If \( \beta_0 \) was forced to be 0 so that the model becomes \( Y_i = \beta_1 ·X_i + \epsilon_i \), the regression line is forced to go through the origin. The X and Y intercept would both be at (0,0).

1.30

If \( \beta_1 \) was forced to be 0 so that the model becomes \( Y_i = \beta_0 + \epsilon_i \), the regression line would become a horizontal line. X would no longer influence the output of the regression model.

2.3

Because the P-value of 0.91 > \( \alpha \) > 0.05, we failed to reject the null hypothesis that the slope is equal to 0. The model in this case should not be used to infer the relationship between advertising expenditures and sales. Regardless of whether the model can be used for inference and the student should not use this model to draw conclusions.

2.4

a. The 99% confidence interval for \( \beta_1 \) is between 0.0054 and 0.0723. The 99% confidence interval does not include 0. Checking to see if the confidence interval includes 0 is equivalent to conducting a t-test to see if the slope \( \beta_1 \) is statistically different from 0. A non-zero \( \beta_1 \) would indicate a relationship betweeen ACT scores and end of freshmen year GPA.

confint(lmCH01PR19, interval = "confidence", level = 0.99)

##                0.5 %  99.5 %
## (Intercept) 1.273903 2.95420
## ACT         0.005386 0.07227

b. \[ H_0: \beta_1=0 \] \[ H_a: \beta_1\neq0 \] \[ t^* = \frac{\hat\beta_1-0}{SE(\beta_1)} \] We first evaluate t^*. Next find the corresponding p-value with n-2 degrees of freedom . Compare the p-value of 0.00291 with the \( \alpha \) of 0.01. If p-value is smaller than \( \alpha \), reject the \( H_0 \). If p-value is larger than \( \alpha \), we fail to reject the \( H_0 \). In this case, the \( H_0 \) is rejected at \( \alpha \) = 0.01. We reject the null hypothesis that the slope \( \beta_1 \) is equal to 0 in favor of the \( H_A \) that \( \beta_1\neq \) 0.

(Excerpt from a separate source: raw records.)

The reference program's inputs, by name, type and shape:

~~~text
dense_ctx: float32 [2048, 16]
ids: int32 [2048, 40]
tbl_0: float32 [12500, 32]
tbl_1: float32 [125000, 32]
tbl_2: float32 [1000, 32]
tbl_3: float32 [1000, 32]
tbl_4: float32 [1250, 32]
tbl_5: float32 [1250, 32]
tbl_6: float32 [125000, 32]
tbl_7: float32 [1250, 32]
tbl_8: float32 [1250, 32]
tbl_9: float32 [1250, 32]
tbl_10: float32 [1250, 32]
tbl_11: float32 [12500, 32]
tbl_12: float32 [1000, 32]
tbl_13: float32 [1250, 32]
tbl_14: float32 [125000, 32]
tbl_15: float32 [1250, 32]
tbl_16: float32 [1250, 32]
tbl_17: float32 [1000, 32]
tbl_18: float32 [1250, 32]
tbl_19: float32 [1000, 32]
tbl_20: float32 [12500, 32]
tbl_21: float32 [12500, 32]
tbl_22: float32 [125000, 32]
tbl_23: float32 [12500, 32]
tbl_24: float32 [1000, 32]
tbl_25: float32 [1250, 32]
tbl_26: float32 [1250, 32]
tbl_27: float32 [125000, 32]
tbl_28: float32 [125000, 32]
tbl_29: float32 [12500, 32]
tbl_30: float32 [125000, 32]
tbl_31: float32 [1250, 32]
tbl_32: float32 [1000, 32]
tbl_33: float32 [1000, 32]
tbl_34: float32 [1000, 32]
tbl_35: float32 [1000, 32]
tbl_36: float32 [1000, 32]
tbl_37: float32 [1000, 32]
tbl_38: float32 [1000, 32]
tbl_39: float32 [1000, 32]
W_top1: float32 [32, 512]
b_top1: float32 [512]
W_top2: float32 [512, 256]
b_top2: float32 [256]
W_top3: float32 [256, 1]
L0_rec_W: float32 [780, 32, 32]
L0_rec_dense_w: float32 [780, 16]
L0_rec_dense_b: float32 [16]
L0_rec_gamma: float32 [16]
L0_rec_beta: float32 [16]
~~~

t = (summary(lmCH01PR19)$coef[2] - 0)/summary(lmCH01PR19)$coef[4]
t

## [1] 3.04

p.value = 2 * (1 - pt(t, lmCH01PR19$df))
p.value

## [1] 0.002917

c. The p-value was 0.0029. It was compared to \( \alpha \) to decide whether or not we reject the \( H_0 \). Assuming that the null hypothesis is true, the p-value is the chance of observing a test statistics as extreme as, or more extreme than the one actually observed. Alternatively, there is a 0.29% chance that this sample or a more extreme one arises from chance alone.

2.5

a. The 90% confidence interval for the mean service time when the number of copiers serviced increases by one is between 14.2231 and 15.8474.

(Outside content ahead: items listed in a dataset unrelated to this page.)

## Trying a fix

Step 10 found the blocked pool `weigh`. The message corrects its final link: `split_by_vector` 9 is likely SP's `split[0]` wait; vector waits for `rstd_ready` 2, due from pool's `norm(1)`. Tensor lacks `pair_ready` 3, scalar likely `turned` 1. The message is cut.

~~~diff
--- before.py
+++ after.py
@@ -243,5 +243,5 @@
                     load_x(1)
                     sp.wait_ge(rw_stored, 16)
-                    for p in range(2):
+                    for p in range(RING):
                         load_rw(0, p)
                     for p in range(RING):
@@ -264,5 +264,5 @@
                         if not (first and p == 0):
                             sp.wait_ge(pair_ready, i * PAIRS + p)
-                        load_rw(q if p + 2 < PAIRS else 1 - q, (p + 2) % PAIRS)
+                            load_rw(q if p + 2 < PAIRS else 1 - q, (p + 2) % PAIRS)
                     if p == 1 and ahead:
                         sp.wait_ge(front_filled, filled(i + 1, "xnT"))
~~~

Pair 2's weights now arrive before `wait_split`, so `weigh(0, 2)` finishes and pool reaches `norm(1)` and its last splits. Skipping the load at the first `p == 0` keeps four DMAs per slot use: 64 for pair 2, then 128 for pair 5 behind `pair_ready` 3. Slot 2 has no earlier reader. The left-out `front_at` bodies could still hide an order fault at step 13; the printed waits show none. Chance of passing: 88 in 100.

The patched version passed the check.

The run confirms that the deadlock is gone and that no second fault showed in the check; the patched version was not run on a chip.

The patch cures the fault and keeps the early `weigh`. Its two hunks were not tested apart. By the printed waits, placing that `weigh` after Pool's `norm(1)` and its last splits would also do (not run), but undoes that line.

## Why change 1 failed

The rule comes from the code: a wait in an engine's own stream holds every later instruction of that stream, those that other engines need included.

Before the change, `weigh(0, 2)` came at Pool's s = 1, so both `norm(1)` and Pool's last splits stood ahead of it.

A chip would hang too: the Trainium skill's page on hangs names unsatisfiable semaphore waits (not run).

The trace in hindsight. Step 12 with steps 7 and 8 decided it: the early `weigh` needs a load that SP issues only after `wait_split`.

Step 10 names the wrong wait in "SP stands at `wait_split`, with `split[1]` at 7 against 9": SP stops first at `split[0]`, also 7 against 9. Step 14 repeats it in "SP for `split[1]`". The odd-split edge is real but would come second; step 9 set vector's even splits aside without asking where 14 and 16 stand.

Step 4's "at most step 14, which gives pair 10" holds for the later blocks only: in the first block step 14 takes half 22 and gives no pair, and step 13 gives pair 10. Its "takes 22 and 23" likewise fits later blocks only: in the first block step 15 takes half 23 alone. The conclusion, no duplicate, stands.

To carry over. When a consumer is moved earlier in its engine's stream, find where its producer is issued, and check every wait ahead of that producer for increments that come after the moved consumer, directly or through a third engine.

confint(lmCH01PR20, interval = "confidence", level = 0.9)[2, ]

##   5 %  95 % 
## 14.22 15.85

b. \[ H_0: \beta_1=0 \] \[ H_a: \beta_1\neq0 \] \[ t^* = \frac{\hat\beta_1-0}{SE(\beta_1)} \] We first evaluate t^*. Next find the corresponding p-value with n-2 degrees of freedom . Compare the p-value of 0 with the \( \alpha \) of 0.1. If p-value is smaller than \( \alpha \), reject the \( H_0 \). If p-value is larger than \( \alpha \), we fail to reject the \( H_0 \). In this case, the \( H_0 \) is rejected at \( \alpha \) = 0.1. We reject the null hypothesis that the slope \( \beta_1 \) is equal to 0 in favor of the \( H_A \) that \( \beta_1\neq \) 0.

t = (summary(lmCH01PR20)$coef[2] - 0)/summary(lmCH01PR20)$coef[4]
t

## [1] 31.12

p.value = 2 * (1 - pt(t, lmCH01PR20$df))
p.value

## [1] 0

c. Results from parts (a) and (b) are consistent. The confidence interval calculated in part (a) for \( \beta_1 \) does not include the value of 0, which is consistent with the result from part (b) rejecting the null hypothesis that \( \beta_1 \) = 0.

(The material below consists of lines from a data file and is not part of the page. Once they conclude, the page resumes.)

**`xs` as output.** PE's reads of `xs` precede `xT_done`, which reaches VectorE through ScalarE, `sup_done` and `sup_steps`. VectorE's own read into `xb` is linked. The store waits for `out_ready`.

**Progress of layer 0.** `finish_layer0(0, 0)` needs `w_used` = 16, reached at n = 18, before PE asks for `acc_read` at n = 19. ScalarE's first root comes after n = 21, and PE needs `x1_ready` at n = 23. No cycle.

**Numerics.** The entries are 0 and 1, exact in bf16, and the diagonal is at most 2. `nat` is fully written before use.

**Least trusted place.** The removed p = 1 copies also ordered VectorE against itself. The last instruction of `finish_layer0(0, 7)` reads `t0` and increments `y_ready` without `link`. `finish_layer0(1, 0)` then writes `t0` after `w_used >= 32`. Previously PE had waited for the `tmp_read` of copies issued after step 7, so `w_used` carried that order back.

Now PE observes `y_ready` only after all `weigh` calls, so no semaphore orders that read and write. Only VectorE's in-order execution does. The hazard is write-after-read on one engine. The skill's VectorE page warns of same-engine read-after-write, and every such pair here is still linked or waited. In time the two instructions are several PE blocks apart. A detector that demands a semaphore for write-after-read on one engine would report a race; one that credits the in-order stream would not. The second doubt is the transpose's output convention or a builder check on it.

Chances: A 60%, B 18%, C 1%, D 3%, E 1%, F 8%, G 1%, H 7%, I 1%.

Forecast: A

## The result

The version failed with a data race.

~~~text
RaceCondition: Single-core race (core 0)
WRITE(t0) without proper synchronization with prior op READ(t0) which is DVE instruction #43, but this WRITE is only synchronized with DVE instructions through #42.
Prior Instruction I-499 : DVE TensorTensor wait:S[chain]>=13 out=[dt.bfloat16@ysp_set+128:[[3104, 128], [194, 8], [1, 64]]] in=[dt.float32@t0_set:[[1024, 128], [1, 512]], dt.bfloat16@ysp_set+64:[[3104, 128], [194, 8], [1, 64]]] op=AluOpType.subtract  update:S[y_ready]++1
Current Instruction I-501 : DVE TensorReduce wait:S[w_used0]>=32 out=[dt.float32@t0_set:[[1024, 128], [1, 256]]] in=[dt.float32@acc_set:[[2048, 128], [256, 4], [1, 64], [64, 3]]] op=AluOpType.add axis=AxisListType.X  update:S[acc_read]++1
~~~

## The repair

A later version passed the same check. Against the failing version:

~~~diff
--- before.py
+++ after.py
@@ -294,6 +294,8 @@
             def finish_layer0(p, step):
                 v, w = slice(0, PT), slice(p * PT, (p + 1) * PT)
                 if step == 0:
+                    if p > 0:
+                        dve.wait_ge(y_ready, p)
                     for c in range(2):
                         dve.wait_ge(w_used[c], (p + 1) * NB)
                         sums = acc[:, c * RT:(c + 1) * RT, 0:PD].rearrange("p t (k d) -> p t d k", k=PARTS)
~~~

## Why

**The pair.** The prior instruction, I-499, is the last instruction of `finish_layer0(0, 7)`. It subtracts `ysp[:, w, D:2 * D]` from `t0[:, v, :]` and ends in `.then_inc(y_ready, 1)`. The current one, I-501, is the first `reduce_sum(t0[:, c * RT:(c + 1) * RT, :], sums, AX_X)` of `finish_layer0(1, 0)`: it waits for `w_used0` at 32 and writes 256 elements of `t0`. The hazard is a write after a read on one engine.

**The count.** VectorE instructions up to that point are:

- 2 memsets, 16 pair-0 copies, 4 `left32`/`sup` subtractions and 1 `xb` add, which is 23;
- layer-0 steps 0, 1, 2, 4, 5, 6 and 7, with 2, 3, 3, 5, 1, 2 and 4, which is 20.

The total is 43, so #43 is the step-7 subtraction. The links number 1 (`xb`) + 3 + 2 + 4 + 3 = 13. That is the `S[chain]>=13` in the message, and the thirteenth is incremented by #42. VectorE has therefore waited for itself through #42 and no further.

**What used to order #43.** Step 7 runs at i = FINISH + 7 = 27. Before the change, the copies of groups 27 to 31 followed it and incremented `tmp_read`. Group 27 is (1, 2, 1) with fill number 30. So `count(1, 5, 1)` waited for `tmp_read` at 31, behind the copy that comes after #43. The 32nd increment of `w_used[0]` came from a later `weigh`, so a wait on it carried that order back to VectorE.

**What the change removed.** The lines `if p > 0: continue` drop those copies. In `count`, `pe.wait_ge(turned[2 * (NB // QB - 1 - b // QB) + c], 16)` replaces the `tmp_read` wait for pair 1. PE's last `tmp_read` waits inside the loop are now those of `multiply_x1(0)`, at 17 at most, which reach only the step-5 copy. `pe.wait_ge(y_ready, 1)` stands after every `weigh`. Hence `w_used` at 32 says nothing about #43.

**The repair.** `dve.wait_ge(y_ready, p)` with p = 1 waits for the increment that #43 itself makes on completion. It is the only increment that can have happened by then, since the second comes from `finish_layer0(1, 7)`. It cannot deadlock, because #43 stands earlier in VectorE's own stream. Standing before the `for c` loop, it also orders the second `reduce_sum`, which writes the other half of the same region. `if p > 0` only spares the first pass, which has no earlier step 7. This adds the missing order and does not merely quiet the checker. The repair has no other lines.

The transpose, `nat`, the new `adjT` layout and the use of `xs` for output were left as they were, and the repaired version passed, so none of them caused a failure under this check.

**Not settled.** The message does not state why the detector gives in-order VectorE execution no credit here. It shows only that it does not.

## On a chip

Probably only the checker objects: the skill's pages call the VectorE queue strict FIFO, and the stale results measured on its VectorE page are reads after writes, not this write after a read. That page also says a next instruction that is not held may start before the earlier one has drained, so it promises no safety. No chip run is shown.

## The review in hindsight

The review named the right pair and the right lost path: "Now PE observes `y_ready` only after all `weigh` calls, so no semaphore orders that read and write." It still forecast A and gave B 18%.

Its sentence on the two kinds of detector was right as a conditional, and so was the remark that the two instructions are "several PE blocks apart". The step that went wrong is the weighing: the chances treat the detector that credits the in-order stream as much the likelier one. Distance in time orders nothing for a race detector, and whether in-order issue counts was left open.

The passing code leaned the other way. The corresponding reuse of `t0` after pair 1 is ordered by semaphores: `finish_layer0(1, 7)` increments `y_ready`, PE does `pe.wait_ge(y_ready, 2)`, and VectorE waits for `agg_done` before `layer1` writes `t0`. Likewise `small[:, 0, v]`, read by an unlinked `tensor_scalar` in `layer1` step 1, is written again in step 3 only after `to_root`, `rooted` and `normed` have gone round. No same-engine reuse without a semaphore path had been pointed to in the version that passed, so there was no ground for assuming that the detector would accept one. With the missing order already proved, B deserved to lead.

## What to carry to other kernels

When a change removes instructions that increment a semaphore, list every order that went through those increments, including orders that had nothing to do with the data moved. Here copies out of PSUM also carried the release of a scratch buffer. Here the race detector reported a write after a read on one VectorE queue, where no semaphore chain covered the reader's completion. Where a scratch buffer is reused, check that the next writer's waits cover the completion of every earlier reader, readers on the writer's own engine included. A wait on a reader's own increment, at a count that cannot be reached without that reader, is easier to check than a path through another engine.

d. \[ H_0: \beta_1<=14 \] \[ H_a: \beta_1>14 \] \[ t^* = \frac{\hat\beta_1-14}{SE(\beta_1)} \]

e. We were able to determine earlier than the \( \beta_0 \) is not statistically significant from 0. The \( \beta_0 \) has a negative value of -0.5802 which really does not make sense in the first place. No interpretation should be drawn from \( \beta_0 \).